Attached is the request PDF sample.

jim.fisher:
Attached is the request PDF sample.
Hi Jim,

Thanks for sharing the resource file.

I have tested the scenario and I am able to notice the same problem. For the sake of correction, I have separately logged this problem as PDFNEWNET-39736 in our issue tracking system. We will further look into the details of this problem and will keep you updated on the status of correction. Please be patient and spare us little time. We are sorry for this inconvenience.

Hi Nayyer,


Any update on the issue posted. Could you please let me know

Regards,
Ravi

Hi Ravi,


Thanks for your patience.

As we recently have been able to notice this issue, so its still pending for review and as soon as we have some definite updates regarding its resolution, we will let you know.

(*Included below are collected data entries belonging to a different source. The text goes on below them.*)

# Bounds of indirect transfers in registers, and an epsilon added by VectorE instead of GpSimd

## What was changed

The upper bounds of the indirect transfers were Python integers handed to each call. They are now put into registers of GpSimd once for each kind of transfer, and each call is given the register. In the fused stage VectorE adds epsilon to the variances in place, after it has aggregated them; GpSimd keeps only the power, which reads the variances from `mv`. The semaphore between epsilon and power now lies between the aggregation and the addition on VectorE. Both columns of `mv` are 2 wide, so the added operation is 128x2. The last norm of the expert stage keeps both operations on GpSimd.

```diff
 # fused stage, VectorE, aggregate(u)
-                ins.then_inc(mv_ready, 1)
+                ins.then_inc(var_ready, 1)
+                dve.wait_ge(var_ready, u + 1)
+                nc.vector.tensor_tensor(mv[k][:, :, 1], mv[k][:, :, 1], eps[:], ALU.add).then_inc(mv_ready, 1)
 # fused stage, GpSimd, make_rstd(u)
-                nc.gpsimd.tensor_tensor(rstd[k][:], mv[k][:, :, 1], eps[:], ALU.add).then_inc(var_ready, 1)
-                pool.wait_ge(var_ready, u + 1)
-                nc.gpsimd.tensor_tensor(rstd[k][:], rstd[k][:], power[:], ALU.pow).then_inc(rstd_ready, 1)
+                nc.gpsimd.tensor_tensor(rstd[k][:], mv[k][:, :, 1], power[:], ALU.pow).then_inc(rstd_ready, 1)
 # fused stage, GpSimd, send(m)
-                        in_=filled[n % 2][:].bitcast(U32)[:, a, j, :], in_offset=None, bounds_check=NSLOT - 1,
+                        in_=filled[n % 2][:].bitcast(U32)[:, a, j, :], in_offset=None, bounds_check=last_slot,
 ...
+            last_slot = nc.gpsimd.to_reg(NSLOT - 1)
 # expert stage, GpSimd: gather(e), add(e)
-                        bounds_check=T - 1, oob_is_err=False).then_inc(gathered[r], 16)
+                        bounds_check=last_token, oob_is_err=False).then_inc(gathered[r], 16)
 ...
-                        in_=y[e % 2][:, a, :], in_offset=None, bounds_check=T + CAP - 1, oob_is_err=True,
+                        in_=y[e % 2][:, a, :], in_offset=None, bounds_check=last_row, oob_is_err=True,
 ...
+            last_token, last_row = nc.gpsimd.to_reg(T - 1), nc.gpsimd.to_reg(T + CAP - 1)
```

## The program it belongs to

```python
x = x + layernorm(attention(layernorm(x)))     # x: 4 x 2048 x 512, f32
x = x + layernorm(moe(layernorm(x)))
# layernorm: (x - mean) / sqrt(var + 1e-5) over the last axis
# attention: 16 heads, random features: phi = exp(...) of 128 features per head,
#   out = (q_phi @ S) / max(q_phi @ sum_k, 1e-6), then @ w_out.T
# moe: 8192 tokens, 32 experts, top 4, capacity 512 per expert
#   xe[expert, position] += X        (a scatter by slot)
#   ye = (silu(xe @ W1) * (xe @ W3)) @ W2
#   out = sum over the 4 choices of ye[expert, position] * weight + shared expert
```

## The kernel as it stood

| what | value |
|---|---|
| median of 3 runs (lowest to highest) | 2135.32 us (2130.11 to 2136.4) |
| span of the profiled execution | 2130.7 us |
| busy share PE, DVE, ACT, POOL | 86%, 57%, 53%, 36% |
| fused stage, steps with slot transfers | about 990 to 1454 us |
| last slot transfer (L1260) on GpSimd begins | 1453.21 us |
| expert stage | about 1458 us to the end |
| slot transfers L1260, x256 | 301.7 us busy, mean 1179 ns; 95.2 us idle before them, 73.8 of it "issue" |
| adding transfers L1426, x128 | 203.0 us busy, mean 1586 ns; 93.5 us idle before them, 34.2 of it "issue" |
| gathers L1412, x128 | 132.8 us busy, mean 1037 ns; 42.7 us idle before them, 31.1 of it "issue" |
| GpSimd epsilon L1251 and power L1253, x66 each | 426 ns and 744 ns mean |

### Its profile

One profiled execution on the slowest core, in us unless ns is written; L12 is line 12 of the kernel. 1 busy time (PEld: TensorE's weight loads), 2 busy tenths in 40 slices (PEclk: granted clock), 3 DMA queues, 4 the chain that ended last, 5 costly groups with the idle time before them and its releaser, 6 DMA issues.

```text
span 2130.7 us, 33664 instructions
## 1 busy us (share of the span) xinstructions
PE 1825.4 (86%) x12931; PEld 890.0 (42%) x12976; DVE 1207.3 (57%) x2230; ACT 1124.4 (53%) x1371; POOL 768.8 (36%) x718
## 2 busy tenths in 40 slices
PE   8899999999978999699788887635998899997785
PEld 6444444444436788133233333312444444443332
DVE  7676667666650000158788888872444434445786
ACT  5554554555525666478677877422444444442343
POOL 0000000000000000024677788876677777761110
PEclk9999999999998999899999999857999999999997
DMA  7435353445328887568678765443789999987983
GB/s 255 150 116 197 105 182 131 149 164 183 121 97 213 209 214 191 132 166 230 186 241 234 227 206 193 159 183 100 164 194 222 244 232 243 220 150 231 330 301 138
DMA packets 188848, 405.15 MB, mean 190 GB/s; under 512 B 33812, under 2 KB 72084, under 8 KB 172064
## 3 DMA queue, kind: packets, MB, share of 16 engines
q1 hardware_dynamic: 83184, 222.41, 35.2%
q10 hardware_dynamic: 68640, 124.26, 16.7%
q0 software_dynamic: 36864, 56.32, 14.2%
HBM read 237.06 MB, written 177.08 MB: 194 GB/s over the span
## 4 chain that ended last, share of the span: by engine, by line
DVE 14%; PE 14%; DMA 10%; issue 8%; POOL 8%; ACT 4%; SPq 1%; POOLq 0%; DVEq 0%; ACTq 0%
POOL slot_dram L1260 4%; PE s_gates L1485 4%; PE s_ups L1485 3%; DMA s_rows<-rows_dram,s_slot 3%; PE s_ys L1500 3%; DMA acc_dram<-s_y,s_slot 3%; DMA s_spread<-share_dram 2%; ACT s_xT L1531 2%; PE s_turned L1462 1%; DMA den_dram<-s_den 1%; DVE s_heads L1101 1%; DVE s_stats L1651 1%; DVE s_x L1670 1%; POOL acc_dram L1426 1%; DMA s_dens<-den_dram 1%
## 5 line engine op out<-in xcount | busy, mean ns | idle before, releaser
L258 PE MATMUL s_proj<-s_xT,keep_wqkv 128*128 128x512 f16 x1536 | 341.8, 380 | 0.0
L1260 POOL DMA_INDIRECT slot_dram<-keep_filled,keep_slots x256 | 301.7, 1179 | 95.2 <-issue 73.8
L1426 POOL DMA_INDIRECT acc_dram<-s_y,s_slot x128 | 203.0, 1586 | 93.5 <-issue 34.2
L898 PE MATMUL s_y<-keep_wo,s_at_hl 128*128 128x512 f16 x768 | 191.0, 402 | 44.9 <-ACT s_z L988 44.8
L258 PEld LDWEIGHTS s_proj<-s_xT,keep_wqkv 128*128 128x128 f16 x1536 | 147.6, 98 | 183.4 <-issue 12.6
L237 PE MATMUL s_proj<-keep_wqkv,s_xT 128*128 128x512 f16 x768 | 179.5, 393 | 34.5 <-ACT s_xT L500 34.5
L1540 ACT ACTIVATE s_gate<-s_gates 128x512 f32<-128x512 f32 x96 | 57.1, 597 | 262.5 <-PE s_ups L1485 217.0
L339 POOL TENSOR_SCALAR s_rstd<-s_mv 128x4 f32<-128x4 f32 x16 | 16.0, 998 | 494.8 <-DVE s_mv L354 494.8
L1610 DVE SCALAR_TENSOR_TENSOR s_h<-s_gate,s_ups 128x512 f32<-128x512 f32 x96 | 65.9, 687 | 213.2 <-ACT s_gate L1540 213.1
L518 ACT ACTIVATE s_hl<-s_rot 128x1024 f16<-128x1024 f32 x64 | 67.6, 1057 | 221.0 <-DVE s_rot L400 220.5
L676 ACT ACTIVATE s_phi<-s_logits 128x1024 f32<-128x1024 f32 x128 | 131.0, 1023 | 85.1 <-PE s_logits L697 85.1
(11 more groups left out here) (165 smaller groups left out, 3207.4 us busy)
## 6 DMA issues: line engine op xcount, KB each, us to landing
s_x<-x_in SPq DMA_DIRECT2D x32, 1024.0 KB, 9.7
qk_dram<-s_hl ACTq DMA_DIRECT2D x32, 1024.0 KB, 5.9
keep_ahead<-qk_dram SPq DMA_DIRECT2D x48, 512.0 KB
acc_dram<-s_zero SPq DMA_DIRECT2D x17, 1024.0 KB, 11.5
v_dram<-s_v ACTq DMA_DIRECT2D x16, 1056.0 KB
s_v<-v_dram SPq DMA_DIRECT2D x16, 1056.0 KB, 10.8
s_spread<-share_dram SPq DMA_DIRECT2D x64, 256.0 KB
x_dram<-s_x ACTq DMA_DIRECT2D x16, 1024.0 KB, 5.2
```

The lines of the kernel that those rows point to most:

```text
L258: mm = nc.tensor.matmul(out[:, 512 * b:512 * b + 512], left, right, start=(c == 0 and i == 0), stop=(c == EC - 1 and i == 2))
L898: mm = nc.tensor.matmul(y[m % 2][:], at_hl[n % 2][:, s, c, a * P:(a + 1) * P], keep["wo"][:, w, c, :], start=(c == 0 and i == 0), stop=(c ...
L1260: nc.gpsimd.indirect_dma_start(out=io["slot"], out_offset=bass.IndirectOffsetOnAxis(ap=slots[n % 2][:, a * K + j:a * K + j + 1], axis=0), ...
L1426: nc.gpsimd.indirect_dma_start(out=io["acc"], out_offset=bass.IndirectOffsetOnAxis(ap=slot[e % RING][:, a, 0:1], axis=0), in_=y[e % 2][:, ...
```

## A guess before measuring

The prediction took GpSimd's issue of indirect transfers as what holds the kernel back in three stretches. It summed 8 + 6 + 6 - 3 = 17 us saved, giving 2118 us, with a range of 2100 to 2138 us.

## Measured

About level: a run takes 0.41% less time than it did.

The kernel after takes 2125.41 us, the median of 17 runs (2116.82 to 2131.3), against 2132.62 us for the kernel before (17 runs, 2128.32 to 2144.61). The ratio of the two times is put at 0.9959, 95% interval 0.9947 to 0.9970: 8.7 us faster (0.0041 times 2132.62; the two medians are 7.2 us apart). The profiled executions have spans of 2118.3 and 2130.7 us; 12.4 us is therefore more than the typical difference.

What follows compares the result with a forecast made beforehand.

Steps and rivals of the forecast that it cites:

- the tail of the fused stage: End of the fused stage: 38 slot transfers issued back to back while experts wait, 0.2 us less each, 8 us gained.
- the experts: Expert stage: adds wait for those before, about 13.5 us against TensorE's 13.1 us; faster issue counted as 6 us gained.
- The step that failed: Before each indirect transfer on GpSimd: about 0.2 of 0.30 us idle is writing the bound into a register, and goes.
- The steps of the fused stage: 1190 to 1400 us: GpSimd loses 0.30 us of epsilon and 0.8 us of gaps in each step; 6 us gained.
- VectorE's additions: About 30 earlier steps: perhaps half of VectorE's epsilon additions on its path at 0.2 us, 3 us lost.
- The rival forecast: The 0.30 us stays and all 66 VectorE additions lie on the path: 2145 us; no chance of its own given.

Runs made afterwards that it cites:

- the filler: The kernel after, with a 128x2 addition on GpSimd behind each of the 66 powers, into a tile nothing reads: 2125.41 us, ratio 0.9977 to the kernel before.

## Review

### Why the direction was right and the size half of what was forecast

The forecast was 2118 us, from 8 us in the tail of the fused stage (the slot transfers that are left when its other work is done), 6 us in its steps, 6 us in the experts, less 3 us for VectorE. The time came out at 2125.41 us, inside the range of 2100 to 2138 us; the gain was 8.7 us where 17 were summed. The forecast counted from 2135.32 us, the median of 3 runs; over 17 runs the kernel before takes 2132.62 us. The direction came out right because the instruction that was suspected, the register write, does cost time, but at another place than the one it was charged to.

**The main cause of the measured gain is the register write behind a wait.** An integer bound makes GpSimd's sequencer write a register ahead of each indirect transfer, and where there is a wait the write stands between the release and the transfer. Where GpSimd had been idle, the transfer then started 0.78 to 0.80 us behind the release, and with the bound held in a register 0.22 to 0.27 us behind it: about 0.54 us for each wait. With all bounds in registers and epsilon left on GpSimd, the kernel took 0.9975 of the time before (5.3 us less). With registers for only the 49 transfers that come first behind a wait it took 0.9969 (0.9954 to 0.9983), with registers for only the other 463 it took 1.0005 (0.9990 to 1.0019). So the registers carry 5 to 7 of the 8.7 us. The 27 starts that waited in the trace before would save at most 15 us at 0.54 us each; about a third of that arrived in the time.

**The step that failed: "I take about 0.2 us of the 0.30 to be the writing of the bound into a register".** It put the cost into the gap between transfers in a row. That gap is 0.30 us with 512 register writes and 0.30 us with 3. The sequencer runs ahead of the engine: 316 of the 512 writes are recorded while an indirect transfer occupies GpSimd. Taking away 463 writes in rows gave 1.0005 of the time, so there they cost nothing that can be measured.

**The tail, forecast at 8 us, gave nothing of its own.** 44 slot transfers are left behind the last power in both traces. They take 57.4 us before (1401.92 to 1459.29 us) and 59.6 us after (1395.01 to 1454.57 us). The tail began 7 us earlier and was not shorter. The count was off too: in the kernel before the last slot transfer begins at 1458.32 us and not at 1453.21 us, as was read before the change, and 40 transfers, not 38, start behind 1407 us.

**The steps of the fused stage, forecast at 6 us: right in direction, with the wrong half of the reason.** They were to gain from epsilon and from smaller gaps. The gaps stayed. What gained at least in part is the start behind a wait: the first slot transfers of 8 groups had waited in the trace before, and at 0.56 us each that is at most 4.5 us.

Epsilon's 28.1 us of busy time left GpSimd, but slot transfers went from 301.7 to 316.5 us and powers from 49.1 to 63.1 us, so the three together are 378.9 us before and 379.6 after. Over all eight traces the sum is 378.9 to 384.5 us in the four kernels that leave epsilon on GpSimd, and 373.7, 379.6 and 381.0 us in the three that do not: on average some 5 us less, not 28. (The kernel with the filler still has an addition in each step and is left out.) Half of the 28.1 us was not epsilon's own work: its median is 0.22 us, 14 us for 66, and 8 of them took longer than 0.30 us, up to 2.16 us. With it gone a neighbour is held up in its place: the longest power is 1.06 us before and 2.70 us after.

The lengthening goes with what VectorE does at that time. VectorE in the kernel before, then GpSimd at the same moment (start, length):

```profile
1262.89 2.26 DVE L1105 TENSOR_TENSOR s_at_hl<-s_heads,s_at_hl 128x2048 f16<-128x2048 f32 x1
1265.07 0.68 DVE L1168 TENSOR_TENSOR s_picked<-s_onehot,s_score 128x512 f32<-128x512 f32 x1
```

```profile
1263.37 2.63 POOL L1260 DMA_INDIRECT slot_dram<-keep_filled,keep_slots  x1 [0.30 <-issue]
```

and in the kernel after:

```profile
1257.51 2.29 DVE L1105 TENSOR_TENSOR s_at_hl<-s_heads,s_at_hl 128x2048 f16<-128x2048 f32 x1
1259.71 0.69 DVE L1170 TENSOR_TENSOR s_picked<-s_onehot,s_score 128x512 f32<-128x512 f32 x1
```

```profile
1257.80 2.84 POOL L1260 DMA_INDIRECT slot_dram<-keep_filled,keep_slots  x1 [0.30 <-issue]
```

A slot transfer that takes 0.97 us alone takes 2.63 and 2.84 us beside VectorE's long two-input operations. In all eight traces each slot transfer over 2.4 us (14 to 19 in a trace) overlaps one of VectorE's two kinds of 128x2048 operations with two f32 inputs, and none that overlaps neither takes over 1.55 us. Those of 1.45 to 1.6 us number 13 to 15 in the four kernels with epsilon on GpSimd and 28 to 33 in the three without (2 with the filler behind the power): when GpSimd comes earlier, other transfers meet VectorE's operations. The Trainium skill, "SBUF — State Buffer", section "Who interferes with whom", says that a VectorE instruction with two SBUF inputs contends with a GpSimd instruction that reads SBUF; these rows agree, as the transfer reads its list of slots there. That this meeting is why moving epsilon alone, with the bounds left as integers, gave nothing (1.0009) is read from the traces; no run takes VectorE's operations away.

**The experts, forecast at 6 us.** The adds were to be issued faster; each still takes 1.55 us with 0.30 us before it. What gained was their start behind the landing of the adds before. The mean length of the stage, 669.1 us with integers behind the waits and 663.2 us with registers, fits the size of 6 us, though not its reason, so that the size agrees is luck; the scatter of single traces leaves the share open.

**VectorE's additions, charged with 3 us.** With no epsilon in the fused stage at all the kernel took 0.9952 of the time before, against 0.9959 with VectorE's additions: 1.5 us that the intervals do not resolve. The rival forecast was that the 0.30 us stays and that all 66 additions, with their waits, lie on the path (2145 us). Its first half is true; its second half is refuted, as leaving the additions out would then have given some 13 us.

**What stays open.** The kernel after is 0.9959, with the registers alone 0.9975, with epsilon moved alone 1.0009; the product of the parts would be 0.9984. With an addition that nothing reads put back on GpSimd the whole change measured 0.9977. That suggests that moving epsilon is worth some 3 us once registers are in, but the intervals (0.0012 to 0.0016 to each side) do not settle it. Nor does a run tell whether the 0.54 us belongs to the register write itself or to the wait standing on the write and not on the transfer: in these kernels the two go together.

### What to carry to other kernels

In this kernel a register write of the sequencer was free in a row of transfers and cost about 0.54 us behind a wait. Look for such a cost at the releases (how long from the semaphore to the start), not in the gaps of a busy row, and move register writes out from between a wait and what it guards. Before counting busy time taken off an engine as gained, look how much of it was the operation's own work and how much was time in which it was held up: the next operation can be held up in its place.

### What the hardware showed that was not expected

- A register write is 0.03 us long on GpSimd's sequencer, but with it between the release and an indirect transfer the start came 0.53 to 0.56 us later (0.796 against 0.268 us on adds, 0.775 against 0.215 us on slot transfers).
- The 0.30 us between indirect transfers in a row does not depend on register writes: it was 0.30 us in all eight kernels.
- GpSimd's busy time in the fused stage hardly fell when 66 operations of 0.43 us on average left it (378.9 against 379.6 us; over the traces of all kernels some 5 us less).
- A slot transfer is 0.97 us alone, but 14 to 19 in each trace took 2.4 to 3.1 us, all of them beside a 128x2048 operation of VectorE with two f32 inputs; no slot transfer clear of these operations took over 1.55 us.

It’s been a little over a month, do you have any updates?

Hi Jim,


Thanks for your inquiry. I am afraid above reported issues are still pending for analysis as currently our product team is busy in resolving other issues in the queue, reported earlier. We will notify you as soon as we made some significant progress towards issues’ resolution.

We are sorry for the inconvenience caused.

Best Regards,

Month #2 … Any update? Any guesses for a timeframe?